▶ _What the task asks_
Some of the lines below need repeating. Reproduce exactly those between the lines holding "- the forecast" and "- **The copy", inclusive.

▬▬▬▬▬▬

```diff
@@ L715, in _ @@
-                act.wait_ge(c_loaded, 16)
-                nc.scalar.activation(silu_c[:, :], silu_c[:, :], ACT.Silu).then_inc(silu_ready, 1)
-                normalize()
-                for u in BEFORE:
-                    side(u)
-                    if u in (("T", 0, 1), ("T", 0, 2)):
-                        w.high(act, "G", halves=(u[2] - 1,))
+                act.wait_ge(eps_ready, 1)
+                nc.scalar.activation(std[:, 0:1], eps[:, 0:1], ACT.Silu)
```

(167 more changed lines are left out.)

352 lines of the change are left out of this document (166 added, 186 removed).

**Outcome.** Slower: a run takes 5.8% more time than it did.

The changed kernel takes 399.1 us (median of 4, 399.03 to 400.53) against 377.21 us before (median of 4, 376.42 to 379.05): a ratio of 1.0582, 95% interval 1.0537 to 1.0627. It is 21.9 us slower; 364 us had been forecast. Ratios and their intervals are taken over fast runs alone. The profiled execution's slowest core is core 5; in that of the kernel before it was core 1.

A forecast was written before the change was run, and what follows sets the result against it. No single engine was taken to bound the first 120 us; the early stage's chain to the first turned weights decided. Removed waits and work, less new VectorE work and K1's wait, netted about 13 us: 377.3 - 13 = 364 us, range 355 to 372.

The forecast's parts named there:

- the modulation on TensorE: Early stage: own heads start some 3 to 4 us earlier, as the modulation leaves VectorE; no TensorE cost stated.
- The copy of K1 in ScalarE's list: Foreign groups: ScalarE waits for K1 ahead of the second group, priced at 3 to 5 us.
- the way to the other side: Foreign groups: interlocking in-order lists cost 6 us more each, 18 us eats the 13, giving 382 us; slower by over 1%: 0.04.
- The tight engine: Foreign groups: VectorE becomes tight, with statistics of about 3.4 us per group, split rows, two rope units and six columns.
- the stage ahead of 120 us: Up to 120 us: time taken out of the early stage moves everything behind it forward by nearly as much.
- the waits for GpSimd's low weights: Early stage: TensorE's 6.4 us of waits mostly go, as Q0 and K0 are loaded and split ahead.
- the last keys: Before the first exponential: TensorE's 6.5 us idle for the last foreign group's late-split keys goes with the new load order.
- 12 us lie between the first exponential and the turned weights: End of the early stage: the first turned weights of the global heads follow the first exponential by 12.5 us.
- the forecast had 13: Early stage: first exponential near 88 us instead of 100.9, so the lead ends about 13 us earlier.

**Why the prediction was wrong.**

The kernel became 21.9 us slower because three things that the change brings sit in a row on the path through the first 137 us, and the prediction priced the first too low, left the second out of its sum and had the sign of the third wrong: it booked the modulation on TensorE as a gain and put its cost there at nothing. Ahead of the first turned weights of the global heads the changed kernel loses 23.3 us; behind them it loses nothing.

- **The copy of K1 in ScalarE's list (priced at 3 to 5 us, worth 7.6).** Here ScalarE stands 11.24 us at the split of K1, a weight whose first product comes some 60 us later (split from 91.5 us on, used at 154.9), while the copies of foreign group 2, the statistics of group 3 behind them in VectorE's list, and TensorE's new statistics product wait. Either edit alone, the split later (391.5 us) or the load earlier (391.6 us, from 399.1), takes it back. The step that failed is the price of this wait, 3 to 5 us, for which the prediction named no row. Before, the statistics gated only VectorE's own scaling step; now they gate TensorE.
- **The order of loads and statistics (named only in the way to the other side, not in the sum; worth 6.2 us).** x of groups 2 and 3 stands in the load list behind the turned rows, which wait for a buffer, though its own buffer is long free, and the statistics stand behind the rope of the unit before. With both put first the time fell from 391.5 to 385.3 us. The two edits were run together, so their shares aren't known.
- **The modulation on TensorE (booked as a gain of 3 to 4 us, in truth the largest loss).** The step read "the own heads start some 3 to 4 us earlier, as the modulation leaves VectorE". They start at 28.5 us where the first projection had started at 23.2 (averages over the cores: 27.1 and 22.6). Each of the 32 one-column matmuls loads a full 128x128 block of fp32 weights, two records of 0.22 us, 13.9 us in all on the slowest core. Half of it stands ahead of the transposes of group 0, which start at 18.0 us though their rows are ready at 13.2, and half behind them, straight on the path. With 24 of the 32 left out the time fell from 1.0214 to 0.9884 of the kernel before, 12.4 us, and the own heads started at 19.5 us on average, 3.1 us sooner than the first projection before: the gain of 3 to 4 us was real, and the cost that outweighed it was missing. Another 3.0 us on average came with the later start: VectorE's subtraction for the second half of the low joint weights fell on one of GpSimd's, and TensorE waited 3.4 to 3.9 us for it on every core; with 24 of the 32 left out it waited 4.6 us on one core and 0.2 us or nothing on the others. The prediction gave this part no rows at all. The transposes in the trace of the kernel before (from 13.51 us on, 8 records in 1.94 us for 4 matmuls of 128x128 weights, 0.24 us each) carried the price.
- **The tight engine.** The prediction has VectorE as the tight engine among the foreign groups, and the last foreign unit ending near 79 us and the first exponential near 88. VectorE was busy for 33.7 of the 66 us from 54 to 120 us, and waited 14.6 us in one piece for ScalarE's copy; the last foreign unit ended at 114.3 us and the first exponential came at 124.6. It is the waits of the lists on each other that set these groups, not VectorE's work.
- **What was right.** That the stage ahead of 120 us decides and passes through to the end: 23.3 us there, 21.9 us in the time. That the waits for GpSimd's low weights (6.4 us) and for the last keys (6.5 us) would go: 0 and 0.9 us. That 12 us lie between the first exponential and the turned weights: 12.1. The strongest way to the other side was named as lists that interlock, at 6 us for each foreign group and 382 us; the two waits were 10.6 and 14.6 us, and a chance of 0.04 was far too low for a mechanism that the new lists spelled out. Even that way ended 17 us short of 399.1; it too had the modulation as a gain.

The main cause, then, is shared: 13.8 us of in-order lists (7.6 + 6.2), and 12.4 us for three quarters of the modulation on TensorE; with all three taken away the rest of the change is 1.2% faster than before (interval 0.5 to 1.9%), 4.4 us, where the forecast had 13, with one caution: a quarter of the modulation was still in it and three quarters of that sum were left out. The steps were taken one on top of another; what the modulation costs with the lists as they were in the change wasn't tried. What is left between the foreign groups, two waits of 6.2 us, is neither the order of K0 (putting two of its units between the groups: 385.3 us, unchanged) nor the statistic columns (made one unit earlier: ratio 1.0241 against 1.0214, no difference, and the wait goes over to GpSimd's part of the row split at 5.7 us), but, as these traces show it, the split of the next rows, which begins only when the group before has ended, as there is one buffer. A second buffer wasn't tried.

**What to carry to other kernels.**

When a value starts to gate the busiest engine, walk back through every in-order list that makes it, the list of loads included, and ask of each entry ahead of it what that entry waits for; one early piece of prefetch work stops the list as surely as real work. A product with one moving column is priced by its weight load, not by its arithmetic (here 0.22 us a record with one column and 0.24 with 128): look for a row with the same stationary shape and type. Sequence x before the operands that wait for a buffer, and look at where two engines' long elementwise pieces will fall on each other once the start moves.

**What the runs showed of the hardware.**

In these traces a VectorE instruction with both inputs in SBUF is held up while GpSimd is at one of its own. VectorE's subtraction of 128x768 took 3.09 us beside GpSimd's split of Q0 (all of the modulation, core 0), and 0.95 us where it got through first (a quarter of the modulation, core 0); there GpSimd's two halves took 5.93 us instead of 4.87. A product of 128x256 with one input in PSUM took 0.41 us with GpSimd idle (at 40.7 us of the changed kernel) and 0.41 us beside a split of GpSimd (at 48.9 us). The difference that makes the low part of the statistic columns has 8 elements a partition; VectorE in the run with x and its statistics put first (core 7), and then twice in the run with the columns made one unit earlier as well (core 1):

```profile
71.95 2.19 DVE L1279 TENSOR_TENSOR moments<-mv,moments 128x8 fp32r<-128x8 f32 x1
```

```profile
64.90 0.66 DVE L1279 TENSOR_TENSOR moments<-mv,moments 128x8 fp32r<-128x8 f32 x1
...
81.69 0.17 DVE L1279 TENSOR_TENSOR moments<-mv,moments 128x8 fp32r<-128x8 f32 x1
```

▬▬▬▬▬▬

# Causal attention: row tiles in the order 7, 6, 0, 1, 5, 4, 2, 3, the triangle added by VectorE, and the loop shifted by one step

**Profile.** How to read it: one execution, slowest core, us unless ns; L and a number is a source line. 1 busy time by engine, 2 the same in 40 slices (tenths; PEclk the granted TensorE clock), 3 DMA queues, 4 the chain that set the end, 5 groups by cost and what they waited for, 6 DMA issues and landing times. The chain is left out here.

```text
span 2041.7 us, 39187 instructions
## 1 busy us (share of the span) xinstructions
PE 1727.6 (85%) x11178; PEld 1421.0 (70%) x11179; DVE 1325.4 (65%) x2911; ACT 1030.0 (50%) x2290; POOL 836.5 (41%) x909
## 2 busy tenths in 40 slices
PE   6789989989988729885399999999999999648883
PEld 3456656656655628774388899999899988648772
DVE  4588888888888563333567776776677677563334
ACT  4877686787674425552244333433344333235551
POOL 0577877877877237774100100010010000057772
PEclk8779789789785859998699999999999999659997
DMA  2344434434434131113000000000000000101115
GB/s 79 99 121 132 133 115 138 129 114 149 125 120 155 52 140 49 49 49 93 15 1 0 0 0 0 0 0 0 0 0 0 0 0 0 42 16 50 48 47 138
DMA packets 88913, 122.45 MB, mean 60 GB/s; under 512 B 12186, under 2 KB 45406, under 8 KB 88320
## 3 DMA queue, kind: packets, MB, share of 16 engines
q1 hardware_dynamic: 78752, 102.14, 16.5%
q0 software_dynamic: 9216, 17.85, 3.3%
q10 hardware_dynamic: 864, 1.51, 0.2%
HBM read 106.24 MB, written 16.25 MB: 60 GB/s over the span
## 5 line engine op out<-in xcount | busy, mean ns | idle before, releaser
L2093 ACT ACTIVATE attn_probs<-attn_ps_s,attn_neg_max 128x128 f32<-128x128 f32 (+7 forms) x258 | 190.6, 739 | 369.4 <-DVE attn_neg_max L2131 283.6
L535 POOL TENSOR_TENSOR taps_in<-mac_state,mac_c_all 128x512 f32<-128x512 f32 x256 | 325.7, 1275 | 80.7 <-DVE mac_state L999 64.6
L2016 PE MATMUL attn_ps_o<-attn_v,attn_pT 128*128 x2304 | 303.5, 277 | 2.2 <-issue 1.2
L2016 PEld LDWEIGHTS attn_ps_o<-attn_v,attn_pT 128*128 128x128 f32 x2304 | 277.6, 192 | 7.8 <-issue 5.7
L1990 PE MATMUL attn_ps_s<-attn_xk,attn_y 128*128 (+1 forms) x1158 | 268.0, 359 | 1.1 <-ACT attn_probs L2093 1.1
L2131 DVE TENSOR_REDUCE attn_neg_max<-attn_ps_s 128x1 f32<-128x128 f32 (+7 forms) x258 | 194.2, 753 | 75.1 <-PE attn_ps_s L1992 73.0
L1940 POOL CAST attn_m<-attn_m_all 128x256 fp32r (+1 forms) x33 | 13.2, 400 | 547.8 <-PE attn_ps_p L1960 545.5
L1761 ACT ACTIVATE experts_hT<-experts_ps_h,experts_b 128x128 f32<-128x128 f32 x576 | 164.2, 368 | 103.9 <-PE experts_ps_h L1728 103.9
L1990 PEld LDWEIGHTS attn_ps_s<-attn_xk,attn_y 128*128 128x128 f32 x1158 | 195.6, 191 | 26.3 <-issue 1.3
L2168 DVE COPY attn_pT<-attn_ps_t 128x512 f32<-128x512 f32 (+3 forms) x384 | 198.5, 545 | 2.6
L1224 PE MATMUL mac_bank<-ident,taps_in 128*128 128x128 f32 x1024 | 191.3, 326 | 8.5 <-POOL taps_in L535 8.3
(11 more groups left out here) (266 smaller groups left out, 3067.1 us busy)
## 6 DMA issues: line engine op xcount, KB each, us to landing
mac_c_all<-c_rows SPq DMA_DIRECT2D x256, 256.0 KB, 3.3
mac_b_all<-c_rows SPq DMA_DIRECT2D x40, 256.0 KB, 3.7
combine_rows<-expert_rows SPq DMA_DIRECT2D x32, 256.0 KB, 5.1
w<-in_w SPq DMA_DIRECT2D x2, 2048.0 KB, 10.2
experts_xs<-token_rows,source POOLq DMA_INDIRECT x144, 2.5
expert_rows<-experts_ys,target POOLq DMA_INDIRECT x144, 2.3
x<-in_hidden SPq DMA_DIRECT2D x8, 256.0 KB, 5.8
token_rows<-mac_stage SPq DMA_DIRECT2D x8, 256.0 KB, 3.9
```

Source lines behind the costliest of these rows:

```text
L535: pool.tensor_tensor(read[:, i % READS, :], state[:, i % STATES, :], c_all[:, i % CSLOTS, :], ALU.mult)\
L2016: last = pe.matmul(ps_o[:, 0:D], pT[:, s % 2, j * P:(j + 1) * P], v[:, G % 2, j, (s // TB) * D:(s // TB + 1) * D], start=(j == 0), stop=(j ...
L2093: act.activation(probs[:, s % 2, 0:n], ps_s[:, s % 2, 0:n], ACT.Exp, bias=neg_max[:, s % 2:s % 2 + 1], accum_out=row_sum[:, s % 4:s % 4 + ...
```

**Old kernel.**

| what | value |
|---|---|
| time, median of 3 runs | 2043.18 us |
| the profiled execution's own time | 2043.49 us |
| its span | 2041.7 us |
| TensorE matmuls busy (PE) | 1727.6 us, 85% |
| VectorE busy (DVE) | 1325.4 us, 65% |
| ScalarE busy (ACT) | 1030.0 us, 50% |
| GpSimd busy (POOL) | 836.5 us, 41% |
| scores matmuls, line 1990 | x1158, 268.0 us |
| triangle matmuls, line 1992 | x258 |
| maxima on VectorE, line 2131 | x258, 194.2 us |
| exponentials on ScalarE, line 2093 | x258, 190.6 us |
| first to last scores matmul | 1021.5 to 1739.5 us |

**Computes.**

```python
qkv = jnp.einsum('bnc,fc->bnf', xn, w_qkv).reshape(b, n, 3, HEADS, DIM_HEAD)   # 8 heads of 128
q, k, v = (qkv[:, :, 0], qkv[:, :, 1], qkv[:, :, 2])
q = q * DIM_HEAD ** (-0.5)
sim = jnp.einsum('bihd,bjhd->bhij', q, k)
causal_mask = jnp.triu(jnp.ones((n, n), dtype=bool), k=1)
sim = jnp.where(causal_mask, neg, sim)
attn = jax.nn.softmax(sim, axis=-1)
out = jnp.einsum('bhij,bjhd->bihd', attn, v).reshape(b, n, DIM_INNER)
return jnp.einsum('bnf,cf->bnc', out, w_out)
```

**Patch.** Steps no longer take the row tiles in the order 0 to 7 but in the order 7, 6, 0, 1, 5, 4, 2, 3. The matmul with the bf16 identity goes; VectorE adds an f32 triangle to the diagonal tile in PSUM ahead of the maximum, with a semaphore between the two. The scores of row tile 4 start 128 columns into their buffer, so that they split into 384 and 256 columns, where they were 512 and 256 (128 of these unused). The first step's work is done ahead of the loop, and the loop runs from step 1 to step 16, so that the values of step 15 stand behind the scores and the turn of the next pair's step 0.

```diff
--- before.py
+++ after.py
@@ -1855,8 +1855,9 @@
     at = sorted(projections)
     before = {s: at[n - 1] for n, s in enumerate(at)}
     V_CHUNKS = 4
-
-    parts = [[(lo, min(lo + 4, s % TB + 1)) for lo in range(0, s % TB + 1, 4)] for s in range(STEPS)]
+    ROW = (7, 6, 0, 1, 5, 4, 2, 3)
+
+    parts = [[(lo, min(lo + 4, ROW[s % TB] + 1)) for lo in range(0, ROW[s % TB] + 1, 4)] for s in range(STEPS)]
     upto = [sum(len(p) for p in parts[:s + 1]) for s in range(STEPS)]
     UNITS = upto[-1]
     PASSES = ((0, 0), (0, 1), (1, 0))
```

▬▬▬▬▬▬

▶ _Exercise answer_
- the forecast had 13: Early stage: first exponential near 88 us instead of 100.9, so the lead ends about 13 us earlier.

**Why the prediction was wrong.**

The kernel became 21.9 us slower because three things that the change brings sit in a row on the path through the first 137 us, and the prediction priced the first too low, left the second out of its sum and had the sign of the third wrong: it booked the modulation on TensorE as a gain and put its cost there at nothing. Ahead of the first turned weights of the global heads the changed kernel loses 23.3 us; behind them it loses nothing.

- **The copy of K1 in ScalarE's list (priced at 3 to 5 us, worth 7.6).** Here ScalarE stands 11.24 us at the split of K1, a weight whose first product comes some 60 us later (split from 91.5 us on, used at 154.9), while the copies of foreign group 2, the statistics of group 3 behind them in VectorE's list, and TensorE's new statistics product wait. Either edit alone, the split later (391.5 us) or the load earlier (391.6 us, from 399.1), takes it back. The step that failed is the price of this wait, 3 to 5 us, for which the prediction named no row. Before, the statistics gated only VectorE's own scaling step; now they gate TensorE.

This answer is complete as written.